Stored items
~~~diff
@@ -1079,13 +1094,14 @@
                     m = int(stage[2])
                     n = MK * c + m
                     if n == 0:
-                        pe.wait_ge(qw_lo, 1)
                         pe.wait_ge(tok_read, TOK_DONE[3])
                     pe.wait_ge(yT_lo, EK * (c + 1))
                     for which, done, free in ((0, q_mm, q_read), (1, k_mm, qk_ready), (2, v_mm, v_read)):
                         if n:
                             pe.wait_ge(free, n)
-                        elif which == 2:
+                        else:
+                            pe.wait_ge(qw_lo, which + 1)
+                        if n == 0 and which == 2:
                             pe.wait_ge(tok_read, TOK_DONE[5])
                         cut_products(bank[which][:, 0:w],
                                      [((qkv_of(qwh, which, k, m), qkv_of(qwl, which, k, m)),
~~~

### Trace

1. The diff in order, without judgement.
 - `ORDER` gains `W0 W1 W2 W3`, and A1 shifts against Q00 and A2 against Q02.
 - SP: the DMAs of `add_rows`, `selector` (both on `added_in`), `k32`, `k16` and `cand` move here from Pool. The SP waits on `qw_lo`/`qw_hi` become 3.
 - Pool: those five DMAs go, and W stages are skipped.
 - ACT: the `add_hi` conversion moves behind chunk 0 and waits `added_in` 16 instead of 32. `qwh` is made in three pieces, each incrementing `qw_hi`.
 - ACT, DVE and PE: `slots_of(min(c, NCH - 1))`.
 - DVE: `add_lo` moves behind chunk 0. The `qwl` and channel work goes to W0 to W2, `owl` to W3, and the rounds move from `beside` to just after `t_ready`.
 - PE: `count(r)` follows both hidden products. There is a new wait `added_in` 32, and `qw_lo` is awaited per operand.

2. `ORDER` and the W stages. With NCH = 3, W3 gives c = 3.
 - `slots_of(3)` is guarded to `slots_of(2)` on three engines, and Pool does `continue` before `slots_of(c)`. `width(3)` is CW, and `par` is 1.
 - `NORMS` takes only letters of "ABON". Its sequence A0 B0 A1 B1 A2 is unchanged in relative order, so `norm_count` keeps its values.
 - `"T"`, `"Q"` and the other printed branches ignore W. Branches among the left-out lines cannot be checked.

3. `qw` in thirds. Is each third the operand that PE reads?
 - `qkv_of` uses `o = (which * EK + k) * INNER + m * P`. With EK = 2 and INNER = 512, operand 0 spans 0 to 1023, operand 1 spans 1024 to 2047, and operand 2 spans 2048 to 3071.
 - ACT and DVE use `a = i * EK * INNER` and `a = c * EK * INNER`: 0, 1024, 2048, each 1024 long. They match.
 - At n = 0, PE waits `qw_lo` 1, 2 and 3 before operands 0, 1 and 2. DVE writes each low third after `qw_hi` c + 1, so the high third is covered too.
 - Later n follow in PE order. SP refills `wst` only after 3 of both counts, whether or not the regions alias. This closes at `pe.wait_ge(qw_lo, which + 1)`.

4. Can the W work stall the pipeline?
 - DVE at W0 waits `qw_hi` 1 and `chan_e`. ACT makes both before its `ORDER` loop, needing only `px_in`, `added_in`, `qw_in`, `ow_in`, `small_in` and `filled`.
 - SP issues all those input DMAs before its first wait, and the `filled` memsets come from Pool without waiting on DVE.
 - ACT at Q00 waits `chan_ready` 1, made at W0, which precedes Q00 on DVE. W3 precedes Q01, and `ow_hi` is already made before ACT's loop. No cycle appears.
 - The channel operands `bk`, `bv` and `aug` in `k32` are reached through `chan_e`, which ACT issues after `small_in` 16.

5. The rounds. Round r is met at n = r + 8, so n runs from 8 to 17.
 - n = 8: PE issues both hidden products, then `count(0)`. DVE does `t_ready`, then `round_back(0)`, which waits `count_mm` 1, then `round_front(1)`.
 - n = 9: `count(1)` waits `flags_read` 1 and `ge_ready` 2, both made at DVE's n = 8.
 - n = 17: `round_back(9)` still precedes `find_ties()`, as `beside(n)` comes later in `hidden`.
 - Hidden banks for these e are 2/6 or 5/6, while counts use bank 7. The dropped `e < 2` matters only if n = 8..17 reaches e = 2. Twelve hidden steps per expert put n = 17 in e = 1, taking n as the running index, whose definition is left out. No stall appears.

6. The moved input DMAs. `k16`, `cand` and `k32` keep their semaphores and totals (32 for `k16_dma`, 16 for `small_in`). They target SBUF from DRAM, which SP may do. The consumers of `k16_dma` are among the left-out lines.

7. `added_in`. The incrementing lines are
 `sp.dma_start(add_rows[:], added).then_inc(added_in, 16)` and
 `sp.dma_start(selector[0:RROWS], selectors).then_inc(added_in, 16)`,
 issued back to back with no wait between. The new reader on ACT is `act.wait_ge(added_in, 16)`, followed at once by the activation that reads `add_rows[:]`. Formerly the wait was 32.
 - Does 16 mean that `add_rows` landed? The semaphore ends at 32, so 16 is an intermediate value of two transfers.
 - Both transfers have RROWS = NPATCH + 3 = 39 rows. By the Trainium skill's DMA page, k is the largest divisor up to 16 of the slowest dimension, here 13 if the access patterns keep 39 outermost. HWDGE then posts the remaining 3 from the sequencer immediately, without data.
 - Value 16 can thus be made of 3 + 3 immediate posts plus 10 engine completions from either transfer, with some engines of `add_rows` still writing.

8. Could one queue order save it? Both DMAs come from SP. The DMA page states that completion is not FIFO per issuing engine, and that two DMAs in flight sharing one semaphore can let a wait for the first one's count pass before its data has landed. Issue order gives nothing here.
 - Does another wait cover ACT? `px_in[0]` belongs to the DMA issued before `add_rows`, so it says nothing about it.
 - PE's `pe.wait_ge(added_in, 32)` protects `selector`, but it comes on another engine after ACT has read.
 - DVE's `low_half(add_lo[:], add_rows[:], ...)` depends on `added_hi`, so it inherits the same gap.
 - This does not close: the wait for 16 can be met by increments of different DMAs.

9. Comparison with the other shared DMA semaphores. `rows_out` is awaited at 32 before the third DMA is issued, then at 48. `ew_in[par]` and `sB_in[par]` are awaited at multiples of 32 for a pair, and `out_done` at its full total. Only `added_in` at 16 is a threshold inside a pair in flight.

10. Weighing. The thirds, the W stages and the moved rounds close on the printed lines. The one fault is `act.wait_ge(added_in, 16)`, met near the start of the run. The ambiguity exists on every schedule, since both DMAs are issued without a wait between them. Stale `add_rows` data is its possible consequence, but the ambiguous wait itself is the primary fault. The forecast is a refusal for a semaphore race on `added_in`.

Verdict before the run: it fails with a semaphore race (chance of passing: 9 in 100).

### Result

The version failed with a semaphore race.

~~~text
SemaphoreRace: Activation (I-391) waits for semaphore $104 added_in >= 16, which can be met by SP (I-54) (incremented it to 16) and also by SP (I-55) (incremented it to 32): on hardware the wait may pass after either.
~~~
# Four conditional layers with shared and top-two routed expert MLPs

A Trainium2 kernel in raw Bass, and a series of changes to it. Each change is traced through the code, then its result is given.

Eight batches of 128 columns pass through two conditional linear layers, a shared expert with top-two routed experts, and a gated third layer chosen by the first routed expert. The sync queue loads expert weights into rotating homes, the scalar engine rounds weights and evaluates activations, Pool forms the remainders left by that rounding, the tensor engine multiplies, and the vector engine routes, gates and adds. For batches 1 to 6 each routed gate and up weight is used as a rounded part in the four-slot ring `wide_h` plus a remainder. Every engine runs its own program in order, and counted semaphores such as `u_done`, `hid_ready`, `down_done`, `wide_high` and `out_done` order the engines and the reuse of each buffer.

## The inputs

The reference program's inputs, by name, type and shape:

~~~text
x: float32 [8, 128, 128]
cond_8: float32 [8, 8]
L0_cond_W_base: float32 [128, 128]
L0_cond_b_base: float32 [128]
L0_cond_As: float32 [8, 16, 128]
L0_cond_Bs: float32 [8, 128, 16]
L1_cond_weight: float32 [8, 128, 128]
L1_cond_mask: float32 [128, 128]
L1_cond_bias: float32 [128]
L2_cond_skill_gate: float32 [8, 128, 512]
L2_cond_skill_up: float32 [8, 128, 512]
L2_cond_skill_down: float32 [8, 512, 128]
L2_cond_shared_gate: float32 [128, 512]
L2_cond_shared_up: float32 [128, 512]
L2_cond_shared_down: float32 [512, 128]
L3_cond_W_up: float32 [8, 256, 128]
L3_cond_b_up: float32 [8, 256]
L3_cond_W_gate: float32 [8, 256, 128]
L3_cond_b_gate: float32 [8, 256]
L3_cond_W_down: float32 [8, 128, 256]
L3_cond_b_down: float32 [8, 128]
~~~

--- TASK REQUIREMENTS ---
Output, from the data above, the lines from the line with "1. The diff in order, without judgement." to the line with "- SP: the DMAs" exactly as they stand, both ends included and nothing else.

--- ANSWER TO THE EXERCISE ---
1. The diff in order, without judgement.
 - `ORDER` gains `W0 W1 W2 W3`, and A1 shifts against Q00 and A2 against Q02.
 - SP: the DMAs of `add_rows`, `selector` (both on `added_in`), `k32`, `k16` and `cand` move here from Pool. The SP waits on `qw_lo`/`qw_hi` become 3.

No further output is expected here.